## Task item
Look through the entries below and extract exactly the lines from the one containing "- b=0, k=0: the" through the one containing "- b=3: the wait", ends included.

## Supplied material
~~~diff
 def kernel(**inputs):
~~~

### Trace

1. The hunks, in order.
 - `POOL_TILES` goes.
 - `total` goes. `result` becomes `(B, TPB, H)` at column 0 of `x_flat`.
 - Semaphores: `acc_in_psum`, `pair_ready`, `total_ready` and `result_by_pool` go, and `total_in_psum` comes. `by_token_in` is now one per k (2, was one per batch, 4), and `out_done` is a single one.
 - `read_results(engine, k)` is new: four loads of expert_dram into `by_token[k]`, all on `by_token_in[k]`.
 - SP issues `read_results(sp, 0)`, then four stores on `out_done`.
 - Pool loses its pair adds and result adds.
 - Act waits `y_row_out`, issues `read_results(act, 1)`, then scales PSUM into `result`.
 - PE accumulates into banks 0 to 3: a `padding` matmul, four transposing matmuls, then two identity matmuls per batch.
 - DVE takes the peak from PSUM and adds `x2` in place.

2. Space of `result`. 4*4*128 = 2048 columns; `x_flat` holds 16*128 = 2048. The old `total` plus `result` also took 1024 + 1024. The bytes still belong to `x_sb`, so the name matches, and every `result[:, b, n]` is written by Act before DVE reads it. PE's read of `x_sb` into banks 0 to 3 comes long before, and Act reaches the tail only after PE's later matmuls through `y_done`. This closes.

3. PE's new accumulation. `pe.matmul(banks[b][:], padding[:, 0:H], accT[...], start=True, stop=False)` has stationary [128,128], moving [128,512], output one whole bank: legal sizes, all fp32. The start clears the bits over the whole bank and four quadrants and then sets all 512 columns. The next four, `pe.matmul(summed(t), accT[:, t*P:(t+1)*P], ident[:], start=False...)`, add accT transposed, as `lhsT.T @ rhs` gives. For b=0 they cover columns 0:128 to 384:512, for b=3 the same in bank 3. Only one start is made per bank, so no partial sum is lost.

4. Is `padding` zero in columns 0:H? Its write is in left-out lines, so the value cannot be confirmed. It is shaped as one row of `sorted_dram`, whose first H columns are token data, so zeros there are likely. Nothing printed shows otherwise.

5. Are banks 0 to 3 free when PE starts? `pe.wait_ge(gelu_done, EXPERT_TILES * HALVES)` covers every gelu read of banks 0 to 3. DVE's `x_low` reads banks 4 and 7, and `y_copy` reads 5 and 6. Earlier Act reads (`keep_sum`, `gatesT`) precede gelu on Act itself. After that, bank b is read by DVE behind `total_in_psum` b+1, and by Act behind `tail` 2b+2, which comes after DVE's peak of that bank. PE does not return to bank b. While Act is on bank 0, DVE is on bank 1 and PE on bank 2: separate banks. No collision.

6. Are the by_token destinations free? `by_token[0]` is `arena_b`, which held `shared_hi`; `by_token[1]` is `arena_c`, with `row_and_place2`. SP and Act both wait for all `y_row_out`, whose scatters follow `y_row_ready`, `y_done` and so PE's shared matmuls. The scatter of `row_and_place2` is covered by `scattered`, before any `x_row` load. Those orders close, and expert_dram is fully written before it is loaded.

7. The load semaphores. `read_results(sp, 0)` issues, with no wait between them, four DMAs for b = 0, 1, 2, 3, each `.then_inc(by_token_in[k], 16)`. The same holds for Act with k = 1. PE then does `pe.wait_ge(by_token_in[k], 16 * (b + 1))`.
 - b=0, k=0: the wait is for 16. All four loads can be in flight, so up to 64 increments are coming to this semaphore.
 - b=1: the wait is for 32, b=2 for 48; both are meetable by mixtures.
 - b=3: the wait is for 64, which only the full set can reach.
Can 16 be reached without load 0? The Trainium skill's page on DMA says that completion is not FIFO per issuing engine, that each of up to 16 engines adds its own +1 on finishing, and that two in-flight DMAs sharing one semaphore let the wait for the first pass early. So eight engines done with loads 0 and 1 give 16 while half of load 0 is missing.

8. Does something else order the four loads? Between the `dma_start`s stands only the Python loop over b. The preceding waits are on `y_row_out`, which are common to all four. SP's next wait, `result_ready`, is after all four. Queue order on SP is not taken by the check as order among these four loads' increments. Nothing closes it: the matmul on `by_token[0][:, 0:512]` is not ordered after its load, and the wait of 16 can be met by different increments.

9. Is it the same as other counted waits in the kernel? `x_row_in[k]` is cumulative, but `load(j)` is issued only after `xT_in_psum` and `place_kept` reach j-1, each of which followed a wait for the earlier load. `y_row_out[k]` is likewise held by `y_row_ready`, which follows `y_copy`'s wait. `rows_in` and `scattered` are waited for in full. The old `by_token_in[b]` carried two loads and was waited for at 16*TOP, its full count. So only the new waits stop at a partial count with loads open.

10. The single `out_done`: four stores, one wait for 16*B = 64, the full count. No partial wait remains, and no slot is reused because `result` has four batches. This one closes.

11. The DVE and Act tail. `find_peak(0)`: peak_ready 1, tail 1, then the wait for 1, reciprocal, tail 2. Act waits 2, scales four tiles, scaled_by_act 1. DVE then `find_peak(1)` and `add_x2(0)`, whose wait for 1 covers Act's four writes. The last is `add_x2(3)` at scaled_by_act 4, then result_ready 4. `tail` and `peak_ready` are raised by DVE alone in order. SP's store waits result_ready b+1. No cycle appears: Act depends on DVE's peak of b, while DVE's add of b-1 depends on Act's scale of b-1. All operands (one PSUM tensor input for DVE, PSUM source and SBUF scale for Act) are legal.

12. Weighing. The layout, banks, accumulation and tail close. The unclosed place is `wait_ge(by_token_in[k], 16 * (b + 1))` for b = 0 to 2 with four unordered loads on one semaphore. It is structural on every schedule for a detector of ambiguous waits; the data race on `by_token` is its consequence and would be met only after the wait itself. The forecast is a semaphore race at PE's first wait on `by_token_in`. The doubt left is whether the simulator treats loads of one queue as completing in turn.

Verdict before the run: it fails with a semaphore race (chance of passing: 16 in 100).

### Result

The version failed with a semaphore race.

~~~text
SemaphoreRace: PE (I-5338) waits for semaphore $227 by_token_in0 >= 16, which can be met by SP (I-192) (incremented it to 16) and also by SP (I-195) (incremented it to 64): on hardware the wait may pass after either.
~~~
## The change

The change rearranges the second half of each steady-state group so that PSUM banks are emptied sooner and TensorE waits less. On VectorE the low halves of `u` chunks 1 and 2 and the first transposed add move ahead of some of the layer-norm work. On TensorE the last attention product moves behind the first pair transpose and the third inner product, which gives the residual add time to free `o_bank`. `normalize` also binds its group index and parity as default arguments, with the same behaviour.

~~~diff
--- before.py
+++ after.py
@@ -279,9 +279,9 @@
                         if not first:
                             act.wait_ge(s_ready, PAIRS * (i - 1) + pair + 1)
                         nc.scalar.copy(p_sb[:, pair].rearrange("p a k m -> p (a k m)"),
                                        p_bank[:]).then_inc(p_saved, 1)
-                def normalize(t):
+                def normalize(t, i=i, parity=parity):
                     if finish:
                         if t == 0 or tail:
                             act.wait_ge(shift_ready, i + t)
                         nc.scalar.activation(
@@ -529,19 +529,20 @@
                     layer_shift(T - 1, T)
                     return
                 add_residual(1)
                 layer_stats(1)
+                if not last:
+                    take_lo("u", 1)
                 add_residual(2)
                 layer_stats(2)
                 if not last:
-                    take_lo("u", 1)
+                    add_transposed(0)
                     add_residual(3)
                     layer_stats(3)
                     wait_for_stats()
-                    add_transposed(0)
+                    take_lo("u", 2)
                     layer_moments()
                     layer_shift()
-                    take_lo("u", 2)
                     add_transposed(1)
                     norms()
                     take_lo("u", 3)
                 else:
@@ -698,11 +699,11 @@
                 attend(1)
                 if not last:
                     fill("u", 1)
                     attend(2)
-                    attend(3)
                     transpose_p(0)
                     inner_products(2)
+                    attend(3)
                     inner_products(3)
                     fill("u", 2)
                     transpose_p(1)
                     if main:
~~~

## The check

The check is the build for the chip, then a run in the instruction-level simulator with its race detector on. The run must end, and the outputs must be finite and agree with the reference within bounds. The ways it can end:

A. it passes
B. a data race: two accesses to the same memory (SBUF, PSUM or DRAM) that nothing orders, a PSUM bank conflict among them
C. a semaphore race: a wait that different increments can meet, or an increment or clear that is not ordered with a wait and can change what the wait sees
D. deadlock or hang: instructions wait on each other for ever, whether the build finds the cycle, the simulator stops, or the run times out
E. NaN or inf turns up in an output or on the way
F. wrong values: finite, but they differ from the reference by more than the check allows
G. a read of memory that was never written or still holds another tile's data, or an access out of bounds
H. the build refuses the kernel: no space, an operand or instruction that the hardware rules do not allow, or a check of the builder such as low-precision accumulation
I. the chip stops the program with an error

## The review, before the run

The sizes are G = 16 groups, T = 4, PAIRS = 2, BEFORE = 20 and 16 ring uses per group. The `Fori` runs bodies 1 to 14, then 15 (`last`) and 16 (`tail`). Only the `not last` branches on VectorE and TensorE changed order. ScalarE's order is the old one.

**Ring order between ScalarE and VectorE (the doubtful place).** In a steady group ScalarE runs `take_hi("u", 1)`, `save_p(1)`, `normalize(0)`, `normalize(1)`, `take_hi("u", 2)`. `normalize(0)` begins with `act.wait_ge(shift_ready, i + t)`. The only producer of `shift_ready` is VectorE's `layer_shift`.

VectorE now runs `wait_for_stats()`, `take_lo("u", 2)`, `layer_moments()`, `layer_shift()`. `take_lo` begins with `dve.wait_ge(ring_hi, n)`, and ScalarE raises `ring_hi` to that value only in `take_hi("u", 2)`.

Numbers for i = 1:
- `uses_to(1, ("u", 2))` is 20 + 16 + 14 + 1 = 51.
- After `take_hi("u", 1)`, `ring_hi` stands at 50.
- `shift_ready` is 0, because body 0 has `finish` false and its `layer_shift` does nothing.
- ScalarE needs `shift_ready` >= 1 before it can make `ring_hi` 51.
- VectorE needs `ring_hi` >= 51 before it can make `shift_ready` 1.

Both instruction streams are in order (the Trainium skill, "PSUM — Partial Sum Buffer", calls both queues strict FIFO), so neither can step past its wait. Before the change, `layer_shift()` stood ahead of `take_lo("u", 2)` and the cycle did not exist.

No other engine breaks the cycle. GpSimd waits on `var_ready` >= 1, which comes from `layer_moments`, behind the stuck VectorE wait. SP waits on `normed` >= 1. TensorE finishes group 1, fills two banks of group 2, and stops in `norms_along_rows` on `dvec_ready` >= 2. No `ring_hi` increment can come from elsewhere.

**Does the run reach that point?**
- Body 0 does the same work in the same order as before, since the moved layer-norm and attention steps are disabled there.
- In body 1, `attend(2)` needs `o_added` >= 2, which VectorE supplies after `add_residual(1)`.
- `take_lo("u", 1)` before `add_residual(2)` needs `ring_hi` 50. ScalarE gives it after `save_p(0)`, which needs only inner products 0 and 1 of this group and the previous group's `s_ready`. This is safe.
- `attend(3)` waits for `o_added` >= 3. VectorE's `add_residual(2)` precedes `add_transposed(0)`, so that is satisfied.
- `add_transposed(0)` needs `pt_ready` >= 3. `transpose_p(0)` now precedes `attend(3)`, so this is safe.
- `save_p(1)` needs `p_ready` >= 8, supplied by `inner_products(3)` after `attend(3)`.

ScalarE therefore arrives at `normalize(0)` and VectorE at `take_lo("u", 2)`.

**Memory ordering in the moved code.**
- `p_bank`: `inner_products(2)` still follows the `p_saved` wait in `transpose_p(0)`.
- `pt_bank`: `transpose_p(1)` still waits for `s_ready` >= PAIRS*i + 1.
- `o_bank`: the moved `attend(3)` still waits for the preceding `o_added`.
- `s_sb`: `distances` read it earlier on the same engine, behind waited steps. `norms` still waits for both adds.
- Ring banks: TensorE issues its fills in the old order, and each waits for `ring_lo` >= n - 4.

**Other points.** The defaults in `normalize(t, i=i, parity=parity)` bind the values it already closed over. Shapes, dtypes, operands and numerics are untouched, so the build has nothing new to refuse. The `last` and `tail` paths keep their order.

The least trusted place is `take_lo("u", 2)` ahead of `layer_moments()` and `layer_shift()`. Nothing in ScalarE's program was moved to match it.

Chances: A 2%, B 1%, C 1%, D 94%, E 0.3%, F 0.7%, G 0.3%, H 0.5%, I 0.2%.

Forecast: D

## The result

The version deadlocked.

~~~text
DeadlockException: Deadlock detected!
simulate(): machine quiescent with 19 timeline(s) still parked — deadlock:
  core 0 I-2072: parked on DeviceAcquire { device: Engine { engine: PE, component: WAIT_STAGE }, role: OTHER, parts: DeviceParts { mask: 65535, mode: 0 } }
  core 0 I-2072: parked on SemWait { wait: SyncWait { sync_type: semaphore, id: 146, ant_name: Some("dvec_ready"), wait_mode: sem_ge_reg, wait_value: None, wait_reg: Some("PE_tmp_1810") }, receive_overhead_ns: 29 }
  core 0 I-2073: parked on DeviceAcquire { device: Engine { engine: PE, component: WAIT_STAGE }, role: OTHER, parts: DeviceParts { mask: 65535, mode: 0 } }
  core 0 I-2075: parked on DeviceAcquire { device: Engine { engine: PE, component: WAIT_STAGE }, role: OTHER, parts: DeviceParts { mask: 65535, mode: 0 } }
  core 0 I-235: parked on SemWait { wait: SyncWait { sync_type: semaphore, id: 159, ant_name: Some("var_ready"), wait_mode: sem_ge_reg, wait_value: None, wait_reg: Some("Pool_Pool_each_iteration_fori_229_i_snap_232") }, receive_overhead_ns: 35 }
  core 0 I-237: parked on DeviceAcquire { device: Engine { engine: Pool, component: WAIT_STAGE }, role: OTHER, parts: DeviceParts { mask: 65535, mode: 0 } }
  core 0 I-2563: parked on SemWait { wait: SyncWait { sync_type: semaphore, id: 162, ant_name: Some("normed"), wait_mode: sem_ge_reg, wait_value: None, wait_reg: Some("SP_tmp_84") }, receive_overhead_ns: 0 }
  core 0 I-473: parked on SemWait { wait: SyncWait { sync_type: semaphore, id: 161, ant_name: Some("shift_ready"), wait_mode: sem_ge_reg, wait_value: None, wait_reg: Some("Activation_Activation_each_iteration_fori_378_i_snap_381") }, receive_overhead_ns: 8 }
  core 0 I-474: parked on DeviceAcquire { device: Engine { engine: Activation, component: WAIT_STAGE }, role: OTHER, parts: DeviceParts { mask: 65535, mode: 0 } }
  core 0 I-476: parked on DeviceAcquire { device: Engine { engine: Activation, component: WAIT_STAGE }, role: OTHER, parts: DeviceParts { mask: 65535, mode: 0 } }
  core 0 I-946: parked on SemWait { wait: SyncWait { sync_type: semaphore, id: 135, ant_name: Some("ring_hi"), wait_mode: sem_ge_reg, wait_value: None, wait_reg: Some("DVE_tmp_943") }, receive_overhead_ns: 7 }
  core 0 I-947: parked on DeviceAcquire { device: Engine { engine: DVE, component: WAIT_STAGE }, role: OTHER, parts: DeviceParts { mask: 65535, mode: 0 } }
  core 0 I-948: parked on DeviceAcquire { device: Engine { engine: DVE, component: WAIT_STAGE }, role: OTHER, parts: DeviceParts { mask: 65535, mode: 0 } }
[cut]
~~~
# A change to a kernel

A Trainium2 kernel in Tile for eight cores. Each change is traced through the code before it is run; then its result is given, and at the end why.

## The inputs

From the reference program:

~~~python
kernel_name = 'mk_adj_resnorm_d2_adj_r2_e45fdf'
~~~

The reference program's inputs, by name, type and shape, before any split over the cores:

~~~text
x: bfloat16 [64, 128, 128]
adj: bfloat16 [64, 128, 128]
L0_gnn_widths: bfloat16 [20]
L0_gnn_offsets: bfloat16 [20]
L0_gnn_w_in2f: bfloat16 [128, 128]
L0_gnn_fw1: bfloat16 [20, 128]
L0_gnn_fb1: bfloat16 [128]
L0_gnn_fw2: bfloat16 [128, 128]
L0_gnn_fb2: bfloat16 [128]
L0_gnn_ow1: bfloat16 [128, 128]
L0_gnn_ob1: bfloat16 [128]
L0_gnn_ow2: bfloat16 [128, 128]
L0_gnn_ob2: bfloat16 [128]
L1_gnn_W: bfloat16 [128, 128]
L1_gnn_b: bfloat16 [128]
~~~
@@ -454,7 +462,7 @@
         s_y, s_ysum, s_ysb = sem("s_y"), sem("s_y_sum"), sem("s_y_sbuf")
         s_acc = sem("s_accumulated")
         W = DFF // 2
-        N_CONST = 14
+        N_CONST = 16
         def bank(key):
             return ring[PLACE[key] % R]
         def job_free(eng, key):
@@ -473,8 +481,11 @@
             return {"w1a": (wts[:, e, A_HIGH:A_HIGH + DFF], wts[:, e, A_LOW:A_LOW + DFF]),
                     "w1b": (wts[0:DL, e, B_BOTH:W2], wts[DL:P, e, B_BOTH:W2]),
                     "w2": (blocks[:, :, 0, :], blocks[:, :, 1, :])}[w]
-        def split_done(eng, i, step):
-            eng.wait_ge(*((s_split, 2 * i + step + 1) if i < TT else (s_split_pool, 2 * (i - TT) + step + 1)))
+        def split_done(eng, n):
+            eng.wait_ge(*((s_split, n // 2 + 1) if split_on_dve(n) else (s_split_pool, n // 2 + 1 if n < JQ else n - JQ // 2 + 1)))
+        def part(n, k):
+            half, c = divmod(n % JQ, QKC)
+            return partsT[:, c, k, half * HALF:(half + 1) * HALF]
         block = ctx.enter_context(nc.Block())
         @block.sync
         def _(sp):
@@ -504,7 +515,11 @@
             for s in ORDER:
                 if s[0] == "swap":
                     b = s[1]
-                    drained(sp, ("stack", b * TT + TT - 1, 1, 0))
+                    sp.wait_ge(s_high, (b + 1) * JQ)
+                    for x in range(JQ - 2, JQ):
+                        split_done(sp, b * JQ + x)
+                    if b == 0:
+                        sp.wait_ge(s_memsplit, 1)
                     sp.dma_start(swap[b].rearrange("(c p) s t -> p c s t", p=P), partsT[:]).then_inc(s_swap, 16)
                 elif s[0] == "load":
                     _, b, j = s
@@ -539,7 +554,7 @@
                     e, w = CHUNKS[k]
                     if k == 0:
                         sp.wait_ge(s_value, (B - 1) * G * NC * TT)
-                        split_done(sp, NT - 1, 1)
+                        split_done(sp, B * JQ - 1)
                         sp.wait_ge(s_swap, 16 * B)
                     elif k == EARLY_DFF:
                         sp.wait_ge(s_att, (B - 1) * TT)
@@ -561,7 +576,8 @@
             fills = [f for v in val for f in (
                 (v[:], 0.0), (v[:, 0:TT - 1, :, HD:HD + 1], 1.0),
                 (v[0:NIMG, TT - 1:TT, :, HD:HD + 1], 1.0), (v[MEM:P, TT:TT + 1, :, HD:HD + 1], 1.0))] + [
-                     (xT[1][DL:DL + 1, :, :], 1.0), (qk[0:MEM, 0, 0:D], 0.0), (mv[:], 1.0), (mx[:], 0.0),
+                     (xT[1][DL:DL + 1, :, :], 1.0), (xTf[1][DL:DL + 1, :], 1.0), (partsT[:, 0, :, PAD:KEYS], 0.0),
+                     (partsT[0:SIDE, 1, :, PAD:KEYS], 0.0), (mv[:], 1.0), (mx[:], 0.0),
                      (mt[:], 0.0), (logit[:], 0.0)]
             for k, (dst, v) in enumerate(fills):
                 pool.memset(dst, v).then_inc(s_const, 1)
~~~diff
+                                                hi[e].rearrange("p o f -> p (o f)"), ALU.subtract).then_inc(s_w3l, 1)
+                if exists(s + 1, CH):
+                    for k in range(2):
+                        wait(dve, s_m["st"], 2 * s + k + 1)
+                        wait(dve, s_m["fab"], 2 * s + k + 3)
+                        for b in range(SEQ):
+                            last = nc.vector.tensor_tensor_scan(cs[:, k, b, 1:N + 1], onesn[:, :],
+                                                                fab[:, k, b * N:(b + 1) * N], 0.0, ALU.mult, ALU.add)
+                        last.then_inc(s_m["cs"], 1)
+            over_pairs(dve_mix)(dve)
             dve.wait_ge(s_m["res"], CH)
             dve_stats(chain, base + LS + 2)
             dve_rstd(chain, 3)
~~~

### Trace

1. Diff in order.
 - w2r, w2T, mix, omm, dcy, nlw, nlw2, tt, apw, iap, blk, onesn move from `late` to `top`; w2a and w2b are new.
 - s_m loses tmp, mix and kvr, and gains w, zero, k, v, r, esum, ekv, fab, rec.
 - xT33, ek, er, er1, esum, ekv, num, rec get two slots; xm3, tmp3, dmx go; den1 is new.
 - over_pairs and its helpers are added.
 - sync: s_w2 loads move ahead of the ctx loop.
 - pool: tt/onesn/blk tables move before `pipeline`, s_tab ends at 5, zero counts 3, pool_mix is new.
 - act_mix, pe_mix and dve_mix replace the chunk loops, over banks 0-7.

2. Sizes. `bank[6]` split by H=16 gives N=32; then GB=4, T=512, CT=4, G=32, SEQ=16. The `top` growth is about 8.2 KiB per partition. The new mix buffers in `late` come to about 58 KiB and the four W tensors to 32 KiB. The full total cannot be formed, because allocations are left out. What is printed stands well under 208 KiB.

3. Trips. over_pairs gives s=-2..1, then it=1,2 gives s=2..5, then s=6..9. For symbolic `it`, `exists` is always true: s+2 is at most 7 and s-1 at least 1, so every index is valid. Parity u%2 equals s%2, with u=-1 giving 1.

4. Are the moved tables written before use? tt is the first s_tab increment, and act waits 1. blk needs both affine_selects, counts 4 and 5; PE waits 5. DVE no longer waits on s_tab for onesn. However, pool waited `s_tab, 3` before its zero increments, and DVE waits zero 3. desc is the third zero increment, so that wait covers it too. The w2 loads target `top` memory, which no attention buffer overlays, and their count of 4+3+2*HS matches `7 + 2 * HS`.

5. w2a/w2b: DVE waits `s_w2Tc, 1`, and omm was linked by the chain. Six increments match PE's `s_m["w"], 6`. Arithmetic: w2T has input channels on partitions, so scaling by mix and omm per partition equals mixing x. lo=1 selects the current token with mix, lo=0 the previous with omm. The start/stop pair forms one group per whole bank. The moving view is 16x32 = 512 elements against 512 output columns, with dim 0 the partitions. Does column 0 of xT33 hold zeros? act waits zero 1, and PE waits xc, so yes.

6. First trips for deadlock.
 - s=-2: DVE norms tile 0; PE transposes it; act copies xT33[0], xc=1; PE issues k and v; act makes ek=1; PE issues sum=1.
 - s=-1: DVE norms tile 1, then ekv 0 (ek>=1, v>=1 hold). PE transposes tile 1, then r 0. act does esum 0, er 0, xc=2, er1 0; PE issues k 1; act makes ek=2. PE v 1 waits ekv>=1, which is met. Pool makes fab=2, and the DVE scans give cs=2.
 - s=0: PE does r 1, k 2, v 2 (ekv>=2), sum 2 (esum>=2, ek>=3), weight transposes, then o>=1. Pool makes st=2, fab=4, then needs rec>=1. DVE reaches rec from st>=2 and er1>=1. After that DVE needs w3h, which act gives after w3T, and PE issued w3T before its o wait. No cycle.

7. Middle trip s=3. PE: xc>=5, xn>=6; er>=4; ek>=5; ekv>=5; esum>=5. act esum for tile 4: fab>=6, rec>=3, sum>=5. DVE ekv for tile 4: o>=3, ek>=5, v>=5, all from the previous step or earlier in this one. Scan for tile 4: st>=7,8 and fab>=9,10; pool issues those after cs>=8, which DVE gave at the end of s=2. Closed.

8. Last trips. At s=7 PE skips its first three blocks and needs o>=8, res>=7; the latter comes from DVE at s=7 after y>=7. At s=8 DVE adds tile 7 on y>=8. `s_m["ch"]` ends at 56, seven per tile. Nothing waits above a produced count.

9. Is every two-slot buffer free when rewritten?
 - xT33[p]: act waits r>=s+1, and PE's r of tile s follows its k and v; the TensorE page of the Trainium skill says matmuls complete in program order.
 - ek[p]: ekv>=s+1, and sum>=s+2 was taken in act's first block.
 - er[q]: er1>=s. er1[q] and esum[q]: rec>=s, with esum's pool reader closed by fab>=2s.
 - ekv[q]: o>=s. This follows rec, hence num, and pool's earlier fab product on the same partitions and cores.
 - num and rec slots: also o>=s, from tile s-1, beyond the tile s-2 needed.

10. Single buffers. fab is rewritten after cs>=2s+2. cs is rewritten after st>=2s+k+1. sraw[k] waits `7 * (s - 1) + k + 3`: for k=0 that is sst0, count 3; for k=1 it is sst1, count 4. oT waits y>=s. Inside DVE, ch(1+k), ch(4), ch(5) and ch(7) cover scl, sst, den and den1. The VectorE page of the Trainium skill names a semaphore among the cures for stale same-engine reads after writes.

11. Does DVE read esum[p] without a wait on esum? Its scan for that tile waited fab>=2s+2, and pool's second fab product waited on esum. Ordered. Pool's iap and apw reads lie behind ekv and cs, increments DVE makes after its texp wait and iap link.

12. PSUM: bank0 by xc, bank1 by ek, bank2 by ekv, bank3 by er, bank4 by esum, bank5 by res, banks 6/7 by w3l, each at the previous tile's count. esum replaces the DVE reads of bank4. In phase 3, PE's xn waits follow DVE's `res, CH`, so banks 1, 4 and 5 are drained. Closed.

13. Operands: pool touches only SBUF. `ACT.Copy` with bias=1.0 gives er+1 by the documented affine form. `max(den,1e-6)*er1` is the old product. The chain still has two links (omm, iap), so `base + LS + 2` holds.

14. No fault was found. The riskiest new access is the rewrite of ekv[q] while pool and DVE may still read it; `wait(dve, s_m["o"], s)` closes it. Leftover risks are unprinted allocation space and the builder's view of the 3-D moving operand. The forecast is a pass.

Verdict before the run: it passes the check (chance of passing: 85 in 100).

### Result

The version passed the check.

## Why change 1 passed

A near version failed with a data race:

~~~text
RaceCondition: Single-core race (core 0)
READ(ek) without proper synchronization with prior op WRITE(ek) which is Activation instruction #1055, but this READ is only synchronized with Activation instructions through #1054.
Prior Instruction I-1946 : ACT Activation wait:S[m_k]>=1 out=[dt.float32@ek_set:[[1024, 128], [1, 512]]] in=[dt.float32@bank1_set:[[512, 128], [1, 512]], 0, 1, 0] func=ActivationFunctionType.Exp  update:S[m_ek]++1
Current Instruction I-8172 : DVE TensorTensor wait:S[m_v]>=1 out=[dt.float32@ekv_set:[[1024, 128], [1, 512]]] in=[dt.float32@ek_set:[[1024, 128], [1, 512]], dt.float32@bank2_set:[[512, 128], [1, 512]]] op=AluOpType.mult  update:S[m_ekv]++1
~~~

## Expected answer
 - b=0, k=0: the wait is for 16. All four loads can be in flight, so up to 64 increments are coming to this semaphore.
 - b=1: the wait is for 32, b=2 for 48; both are meetable by mixtures.
 - b=3: the wait is for 64, which only the full set can reach.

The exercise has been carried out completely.